Professionalism/The Aviation Safety Reporting System

The ASRS is a confidential self reporting system which provides a valuable database about safety incidents in the aviation industry. On one hand, it incentivizes professional behavior by providing employees a platform to self-report safety incidents. However, incentivising reporting through immunity from prosecution arguably lowers the expected standard of professionalism. This chapter explores the dilemma that professionals face when using incident reporting systems like the ASRS.

History of formation edit

On December 1, 1974, TWA Flight 514, crashed into a Virginia mountain top as it descended on to Dulles Airport in Washington, DC, killing all passengers and flight crew. Six weeks earlier, an United Airlines had narrowly escaped the same fate. Unfortunately, this safety information was only shared internally by United Airlines and not relayed to other airlines.[1] The TWA 514 disaster highlighted the benefits of having an industry-wide database of safety incidents and thus the ASRS was institutionalized in 1976.

How it works edit

 
Figure 1: How the ASRS works

Figure 1 illustrates how the ASRS works. Any employee in the aviation industry can report a mistake or unprofessional behavior to the ASRS. The ASRS is administered by NASA, which functions as an independent third party. NASA de-identifies the reports and compiles them into a publicly searchable database.[2] This information is used by the aviation industry and government agencies such as the Federal Aviation Administration and National Transportation Safety Board to improve safety by issuing alerts, making policy changes,[3] and communicating safety trends through newsletters to the aviation community. In return, the employee is granted immunity from prosecution.[3] If an employee is suspected of negligence or professional misconduct through an independent investigation, the employee can use this immunity if an ASRS report was filed. This immunity can be exercised once every five years.

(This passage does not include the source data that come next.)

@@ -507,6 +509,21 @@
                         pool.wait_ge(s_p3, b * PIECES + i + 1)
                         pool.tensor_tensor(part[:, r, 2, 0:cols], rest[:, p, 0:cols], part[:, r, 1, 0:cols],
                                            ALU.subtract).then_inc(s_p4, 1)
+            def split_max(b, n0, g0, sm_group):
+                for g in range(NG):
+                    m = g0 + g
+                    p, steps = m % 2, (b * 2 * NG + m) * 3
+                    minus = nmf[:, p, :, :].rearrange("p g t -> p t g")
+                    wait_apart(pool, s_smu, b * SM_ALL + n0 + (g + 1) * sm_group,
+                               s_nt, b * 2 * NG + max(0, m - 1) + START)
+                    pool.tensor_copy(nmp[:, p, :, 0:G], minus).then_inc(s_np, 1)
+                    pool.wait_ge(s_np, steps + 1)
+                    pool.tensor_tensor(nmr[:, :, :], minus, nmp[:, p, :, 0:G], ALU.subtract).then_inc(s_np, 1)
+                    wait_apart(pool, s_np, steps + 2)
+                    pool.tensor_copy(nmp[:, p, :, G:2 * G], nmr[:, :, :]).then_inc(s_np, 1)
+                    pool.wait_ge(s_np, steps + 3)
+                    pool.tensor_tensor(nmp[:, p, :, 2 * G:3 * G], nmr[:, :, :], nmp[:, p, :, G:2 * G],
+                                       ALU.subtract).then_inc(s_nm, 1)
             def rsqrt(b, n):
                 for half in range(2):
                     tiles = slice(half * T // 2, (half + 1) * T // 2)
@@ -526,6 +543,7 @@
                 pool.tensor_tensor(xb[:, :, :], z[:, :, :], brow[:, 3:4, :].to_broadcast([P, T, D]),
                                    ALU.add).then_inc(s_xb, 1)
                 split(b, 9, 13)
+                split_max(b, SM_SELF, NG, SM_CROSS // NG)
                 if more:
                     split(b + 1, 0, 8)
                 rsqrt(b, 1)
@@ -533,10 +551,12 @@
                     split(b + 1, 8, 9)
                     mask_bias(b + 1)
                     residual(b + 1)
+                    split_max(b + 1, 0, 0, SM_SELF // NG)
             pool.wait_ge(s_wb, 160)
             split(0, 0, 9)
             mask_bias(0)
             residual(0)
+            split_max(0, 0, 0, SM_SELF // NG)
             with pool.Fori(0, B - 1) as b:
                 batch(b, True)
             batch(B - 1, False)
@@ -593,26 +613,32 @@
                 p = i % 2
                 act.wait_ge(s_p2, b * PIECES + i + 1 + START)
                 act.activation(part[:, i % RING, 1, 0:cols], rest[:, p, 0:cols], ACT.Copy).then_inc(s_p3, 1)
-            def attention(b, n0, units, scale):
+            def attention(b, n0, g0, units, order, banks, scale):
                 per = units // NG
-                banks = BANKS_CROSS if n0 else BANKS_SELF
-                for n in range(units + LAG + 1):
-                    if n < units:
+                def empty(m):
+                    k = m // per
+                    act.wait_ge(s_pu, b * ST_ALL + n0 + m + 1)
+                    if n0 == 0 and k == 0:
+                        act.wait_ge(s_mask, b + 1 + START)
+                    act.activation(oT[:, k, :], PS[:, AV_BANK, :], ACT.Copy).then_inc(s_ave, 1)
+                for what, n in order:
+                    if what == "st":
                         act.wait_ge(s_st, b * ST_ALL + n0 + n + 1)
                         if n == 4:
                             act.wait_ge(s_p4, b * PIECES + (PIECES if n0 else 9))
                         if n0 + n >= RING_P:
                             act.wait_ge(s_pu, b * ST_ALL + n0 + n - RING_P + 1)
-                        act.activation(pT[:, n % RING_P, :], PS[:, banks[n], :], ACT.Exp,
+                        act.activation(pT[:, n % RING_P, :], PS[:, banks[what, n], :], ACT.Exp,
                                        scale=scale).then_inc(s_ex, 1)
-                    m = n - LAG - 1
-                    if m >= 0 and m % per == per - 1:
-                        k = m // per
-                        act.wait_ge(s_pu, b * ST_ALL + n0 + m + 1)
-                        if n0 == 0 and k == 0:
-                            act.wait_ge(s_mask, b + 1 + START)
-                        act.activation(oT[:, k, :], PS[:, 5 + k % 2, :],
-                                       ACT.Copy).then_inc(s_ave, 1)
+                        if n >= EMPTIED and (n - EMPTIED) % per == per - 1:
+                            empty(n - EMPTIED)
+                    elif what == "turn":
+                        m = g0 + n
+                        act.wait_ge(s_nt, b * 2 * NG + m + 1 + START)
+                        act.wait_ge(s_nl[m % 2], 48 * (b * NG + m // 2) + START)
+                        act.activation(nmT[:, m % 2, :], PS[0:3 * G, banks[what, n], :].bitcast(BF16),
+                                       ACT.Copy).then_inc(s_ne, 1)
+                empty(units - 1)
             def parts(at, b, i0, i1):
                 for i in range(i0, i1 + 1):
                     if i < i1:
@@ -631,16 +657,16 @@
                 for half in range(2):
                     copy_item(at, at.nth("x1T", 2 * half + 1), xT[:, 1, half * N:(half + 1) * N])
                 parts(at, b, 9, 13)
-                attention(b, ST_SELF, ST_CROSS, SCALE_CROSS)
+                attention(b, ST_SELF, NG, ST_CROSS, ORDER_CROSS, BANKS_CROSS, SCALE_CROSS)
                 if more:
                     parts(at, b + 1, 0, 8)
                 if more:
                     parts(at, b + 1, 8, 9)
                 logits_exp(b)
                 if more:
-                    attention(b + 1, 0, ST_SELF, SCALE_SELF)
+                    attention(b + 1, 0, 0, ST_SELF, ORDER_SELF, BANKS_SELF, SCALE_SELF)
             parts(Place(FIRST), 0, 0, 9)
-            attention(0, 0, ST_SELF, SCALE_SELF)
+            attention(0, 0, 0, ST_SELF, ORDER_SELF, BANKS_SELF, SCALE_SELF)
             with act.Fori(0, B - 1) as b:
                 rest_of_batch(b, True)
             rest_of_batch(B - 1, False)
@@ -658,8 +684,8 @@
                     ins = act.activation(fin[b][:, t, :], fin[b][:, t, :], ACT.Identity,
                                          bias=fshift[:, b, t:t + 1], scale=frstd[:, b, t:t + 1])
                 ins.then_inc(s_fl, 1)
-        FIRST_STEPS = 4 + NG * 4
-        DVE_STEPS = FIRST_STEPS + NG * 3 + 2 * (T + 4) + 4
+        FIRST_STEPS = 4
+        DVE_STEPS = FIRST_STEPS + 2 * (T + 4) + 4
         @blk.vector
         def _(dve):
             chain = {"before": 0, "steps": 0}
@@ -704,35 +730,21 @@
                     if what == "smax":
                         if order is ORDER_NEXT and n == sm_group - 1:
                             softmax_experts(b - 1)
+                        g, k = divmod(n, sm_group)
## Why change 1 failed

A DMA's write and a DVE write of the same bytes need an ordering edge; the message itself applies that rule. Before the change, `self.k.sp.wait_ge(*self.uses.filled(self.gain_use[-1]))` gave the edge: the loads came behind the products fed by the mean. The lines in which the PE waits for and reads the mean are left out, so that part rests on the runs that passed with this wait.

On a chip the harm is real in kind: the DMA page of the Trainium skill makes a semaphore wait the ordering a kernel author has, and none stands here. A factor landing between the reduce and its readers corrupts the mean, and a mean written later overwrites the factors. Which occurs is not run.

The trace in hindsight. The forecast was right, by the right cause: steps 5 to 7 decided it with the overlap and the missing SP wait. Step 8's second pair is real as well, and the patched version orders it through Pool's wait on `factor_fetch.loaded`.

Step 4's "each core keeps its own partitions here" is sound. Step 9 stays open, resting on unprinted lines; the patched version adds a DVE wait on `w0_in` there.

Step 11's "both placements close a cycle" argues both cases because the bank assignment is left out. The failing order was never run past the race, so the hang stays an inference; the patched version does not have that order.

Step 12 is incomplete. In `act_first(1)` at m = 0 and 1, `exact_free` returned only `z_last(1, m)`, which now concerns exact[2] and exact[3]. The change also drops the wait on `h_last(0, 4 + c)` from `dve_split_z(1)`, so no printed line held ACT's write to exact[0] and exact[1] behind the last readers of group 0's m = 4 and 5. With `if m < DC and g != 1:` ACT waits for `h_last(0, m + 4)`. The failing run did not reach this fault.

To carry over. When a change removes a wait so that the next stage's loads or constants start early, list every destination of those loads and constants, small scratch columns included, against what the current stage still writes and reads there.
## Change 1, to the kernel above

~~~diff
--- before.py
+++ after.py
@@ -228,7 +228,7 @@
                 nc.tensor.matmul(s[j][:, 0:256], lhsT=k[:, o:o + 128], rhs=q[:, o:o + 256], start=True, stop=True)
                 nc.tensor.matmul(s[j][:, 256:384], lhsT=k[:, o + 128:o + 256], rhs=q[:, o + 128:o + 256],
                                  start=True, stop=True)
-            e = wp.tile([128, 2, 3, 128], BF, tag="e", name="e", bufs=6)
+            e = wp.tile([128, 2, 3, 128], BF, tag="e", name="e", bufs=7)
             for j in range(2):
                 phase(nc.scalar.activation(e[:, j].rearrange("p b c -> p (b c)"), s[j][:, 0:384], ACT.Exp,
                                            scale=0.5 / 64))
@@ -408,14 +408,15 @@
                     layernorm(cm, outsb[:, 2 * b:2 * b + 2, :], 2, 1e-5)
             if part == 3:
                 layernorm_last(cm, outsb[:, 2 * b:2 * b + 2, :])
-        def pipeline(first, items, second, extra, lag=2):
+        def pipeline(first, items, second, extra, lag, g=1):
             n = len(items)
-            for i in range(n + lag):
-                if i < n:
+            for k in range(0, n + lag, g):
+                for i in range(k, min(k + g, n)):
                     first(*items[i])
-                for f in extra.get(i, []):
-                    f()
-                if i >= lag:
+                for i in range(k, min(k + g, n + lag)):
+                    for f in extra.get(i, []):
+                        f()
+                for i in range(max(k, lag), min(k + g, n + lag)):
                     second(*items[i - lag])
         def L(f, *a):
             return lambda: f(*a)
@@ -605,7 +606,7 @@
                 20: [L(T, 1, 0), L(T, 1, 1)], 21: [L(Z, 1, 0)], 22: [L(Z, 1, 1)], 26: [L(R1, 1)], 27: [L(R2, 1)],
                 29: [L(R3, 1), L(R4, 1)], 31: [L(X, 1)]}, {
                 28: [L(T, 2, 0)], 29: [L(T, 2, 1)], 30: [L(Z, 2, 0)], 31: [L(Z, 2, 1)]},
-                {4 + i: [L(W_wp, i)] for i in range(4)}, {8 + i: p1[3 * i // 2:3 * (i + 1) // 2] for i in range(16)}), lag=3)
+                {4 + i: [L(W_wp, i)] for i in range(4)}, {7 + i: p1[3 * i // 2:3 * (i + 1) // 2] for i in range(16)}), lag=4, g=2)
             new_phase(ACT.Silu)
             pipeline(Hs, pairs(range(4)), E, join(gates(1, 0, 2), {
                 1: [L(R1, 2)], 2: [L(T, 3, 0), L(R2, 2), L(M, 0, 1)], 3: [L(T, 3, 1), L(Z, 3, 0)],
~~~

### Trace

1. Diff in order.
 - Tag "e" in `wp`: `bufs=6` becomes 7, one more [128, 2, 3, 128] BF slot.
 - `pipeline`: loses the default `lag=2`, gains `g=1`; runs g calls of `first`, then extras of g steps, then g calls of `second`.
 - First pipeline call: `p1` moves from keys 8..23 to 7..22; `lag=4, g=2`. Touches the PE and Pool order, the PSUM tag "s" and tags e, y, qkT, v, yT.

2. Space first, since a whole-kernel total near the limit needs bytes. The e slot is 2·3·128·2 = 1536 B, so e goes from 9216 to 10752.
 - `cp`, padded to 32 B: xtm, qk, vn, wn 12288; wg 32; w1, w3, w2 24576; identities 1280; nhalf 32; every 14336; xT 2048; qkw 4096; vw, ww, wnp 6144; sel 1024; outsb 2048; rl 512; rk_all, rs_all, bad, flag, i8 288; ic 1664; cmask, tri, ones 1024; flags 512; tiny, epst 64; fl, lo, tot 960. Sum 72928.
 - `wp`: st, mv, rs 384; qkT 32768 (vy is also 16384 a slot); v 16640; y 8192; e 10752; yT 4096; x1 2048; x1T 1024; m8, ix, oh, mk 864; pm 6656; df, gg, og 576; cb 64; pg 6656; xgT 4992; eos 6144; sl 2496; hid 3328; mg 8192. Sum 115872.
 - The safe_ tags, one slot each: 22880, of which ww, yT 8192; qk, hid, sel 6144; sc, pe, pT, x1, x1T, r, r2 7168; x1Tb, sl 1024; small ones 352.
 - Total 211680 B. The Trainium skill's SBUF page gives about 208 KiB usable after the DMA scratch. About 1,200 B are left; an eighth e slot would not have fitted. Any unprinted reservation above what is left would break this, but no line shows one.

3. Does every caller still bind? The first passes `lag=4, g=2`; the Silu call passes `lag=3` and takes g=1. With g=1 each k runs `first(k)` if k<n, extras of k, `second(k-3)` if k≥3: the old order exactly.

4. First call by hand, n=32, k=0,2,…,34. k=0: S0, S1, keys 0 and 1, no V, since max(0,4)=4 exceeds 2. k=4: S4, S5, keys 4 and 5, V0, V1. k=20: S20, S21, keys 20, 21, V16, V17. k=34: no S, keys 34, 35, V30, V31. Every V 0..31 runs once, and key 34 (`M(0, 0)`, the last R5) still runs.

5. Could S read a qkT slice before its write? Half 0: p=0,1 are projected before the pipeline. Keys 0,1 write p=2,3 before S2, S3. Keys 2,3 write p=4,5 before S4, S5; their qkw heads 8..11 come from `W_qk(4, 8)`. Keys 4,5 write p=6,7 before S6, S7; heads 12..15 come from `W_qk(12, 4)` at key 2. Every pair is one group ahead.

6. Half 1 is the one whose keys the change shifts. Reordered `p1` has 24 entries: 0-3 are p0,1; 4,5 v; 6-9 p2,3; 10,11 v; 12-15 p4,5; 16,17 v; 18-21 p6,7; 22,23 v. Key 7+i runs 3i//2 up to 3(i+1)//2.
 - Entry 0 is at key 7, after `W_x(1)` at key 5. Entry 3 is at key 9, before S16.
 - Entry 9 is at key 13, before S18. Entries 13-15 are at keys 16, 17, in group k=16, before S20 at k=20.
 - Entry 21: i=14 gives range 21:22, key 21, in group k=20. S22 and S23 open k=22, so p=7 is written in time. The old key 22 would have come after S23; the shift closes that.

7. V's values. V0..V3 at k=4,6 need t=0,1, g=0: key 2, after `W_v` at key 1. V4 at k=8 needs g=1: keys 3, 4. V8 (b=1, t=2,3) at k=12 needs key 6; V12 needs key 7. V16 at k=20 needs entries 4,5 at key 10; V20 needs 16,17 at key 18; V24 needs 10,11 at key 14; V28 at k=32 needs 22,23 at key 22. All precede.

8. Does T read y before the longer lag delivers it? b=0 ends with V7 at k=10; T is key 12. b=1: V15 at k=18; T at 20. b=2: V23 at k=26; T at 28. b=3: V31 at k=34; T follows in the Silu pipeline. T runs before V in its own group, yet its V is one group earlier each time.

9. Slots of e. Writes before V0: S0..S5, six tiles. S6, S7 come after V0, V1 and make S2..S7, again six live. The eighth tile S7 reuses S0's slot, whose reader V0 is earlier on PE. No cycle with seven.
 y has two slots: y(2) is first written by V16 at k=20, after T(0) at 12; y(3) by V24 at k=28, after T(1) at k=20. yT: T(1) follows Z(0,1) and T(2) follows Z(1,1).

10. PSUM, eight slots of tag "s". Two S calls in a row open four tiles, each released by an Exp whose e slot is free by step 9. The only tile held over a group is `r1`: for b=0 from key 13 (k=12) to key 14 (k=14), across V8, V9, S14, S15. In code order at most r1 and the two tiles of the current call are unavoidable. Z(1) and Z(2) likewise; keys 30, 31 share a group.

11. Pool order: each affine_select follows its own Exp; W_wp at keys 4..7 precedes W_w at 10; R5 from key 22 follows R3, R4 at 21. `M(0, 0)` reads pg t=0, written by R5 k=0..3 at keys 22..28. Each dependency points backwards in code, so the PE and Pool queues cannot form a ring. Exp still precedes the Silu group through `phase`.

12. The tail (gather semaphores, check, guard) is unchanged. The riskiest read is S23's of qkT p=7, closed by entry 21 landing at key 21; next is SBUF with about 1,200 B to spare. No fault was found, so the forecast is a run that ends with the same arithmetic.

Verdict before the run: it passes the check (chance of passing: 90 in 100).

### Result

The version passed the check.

Professionalism Dilemma of the ASRS edit

On February 12, 2009, Colgan Air Flight 3407 crashed into a house in Clarence Center, New York killing 50 people. An investigation by the National Transportation Safety Board revealed that the accident was caused by the pilots’ inability to respond properly to the warnings due to pilot fatigue.[4] Jackson and Earl’s study showed that 75% of pilots are severely fatigued while flying.[5] The study also reported that 21% of incidents reported in the ASRS are related to fatigue. A fatigued pilot can report to the ASRS and gain immunity from any consequences. Thus, there is an incentive to report and gain immunity instead of admitting guilt and facing the consequences. This is contrary to the actions of a professional who takes full responsibility for his or her actions. From this perspective, the immunity clause is similar to a ‘get out of jail free’ card. The ASRS is a utilitarian system that values information about safety incidents more than punishment of unprofessional behavior.

Similar Systems edit

Healthcare edit

Legislation in more than 22 states requires healthcare organizations to maintain such systems.[6] One example is the Patient Safety Reporting System (PSRS) that is used at Veterans Affairs (VA) medical centers. This system was modeled after the ASRS, and NASA was contracted to develop the system for the VA.[7] These systems serve to collect valuable information on medical near misses and supplement well established mandatory reporting systems focused on preventable deaths and serious injuries.[8]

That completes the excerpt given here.